Pick turned his back on us and huddled with his two assistants. We were dismissed, but we had nowhere to go.


Twelve hours later, we were on the bus and on our way back to Gainesville.

The championship game was a disaster. We lost 6-1, and were never a threat to the Gamecocks at all. I spent the entire game on the end of the bench, all alone, with a towel over my head and my elbows propped on my knees. I could barely work up the energy to even watch the movement of the ball. I just didn't give a shit.

At one point, Trent Abbott trotted the sidelines and slowed as he got to me. He shrugged, as if to ask me what was up. I just shook my head once, and he continued on his way, no doubt mystified by our play and our lineup.

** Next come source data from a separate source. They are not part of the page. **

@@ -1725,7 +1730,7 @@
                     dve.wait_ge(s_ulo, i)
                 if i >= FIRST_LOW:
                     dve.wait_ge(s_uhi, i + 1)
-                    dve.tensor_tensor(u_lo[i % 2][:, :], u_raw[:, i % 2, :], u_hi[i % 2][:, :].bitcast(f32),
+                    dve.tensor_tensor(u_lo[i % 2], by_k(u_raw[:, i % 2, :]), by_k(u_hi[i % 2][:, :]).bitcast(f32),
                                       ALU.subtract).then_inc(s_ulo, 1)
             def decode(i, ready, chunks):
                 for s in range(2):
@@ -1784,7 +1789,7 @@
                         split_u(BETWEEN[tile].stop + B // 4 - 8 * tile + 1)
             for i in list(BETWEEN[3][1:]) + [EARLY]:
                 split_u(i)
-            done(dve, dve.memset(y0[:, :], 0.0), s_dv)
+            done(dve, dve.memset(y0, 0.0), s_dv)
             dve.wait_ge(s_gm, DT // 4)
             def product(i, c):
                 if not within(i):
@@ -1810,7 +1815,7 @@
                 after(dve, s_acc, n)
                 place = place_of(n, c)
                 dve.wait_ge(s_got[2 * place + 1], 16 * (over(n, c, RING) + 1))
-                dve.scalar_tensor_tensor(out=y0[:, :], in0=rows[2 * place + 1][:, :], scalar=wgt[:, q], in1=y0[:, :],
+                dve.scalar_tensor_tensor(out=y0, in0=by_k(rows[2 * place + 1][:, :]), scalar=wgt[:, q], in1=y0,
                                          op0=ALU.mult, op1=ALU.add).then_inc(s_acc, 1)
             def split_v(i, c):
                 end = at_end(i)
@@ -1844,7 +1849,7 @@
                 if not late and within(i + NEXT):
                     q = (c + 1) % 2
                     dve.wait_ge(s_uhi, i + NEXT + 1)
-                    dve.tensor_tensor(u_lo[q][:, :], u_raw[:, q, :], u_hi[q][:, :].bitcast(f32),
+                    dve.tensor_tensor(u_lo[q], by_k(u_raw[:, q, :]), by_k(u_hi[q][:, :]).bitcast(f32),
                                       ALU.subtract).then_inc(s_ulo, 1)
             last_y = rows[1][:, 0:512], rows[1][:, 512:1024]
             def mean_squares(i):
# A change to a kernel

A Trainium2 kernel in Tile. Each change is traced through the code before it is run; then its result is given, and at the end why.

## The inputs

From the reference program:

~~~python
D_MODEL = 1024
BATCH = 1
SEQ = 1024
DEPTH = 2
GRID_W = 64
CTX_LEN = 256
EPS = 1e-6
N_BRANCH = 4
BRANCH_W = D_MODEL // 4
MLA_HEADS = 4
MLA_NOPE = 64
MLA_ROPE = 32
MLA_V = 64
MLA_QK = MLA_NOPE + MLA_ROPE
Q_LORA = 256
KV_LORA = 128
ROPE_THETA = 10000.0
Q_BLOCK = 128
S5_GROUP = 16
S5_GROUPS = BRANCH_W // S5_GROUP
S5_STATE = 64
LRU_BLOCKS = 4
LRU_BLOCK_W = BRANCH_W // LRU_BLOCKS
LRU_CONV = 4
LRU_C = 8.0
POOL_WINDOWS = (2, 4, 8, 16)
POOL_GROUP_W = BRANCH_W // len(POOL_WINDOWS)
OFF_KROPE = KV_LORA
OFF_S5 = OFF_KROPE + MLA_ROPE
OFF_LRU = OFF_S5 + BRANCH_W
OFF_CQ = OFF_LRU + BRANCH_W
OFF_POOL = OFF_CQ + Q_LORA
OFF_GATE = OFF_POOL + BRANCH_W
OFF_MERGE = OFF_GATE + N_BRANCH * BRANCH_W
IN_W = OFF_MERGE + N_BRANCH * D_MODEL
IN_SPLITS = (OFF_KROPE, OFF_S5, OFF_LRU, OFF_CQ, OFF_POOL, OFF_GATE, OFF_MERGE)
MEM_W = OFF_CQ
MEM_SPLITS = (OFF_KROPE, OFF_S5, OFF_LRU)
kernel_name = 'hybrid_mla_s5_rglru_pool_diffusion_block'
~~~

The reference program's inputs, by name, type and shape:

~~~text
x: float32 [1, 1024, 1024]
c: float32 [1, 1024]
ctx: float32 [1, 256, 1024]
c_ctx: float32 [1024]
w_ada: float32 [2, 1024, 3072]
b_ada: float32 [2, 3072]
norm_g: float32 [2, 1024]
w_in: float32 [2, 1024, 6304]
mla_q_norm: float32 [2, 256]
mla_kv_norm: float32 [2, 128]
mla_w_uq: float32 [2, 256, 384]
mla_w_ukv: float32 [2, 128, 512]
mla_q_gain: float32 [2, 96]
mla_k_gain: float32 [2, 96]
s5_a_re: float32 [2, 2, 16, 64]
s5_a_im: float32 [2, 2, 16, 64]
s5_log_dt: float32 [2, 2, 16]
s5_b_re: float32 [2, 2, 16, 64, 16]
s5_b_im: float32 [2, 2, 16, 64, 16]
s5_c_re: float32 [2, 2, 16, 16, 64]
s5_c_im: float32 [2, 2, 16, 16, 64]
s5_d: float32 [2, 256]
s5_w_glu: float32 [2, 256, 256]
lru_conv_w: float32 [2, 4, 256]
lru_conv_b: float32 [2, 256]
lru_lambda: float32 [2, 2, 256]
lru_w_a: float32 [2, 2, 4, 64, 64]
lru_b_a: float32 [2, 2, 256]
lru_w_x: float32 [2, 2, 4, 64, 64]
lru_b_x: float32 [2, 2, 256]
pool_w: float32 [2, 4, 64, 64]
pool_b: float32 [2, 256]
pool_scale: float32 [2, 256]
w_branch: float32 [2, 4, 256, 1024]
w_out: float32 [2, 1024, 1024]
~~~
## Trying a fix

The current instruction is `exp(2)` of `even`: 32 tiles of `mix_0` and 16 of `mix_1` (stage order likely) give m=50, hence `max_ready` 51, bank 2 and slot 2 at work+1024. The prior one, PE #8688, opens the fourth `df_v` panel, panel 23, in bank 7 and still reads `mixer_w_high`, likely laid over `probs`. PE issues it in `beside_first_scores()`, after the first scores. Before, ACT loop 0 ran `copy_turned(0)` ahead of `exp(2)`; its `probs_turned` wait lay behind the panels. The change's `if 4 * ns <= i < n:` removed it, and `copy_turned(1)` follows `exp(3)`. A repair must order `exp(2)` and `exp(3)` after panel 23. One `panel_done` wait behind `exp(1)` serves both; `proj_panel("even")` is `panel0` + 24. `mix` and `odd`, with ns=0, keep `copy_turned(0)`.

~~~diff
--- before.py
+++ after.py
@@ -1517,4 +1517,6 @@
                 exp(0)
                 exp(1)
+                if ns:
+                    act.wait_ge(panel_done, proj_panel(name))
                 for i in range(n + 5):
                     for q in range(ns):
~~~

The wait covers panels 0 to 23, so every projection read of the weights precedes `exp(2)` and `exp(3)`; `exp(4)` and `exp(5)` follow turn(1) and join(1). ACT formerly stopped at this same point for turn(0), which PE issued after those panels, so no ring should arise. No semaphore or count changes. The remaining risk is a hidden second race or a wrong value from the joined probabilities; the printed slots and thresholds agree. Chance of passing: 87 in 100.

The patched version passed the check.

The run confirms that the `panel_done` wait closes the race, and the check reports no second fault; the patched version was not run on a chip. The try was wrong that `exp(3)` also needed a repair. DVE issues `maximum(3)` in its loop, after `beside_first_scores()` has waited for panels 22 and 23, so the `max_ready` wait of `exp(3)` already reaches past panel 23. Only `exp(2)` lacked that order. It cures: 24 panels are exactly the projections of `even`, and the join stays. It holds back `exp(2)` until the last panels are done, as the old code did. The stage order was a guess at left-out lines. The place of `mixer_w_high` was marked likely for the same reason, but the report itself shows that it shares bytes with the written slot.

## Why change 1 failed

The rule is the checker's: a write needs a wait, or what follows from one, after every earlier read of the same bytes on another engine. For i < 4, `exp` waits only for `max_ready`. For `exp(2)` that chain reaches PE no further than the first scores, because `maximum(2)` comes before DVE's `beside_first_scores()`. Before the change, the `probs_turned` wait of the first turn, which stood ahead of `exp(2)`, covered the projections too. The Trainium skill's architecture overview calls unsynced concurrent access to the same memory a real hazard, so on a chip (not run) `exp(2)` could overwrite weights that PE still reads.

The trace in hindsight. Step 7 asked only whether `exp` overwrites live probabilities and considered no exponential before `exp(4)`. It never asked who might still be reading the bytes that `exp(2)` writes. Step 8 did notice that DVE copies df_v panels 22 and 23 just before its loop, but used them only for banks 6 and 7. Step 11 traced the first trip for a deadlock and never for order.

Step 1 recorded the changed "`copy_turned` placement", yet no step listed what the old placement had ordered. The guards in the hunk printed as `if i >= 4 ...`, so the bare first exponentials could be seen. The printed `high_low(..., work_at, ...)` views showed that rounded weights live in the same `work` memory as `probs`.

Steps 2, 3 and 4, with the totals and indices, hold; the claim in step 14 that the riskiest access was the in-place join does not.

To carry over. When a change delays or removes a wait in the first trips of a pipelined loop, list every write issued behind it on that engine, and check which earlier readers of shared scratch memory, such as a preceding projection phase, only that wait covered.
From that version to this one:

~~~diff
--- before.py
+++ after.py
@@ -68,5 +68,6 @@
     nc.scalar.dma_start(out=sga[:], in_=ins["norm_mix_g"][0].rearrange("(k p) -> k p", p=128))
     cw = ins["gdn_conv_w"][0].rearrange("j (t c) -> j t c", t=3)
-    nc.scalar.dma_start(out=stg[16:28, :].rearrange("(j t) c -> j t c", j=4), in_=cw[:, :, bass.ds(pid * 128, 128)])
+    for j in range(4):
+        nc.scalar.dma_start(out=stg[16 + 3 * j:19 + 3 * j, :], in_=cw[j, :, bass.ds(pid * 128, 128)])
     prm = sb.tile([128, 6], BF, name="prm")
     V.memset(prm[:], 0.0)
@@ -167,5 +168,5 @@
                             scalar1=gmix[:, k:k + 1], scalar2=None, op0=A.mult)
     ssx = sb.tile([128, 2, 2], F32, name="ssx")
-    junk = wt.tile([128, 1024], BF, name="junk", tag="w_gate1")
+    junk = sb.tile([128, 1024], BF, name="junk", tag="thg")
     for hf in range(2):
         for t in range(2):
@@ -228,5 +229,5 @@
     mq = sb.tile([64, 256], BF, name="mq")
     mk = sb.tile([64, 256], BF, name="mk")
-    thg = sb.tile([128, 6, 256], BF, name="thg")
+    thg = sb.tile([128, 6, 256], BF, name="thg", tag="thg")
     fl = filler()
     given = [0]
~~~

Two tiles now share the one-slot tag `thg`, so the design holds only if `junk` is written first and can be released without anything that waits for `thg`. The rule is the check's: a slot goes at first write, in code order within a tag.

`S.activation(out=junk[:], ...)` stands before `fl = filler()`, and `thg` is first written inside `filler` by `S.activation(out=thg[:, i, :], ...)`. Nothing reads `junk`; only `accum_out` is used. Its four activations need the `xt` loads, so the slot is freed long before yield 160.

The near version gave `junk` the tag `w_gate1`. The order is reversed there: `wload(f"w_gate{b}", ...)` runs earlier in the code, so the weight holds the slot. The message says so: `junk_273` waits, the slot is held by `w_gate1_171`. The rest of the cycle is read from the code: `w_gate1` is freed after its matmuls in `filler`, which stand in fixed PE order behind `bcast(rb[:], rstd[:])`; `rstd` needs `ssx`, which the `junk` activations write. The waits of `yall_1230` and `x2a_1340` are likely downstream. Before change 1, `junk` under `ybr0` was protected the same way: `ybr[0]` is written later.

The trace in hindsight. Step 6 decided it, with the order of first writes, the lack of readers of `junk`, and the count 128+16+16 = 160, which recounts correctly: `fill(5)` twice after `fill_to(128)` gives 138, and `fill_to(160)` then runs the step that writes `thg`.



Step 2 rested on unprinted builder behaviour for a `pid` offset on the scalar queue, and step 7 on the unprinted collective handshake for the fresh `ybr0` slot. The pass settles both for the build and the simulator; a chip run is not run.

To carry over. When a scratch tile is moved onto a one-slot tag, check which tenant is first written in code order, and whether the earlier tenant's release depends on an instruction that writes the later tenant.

After the game, at the presentation of the championship and consolation trophies, the seven of us who did not play stood to one side as the rest of the team mounted the podium to accept the trophy. Pick kept his remarks short, and did not mention a word about our abbreviated team. I glanced into the stands just once, looking for Eric and Keisha, knowing Kayla would be with them, but I didn't see them. It was probably just as well, as my feelings were in turmoil.

After we had been on the road for a couple of hours, I ventured up toward where Jesse and Bryan were sitting, across the aisle from each other. Bryan was listening to music, but Jesse was just staring out the window. He glanced up at me when he finally saw my reflection in the dark window, and he sat up and moved over. He patted the seat next to him. I sat down.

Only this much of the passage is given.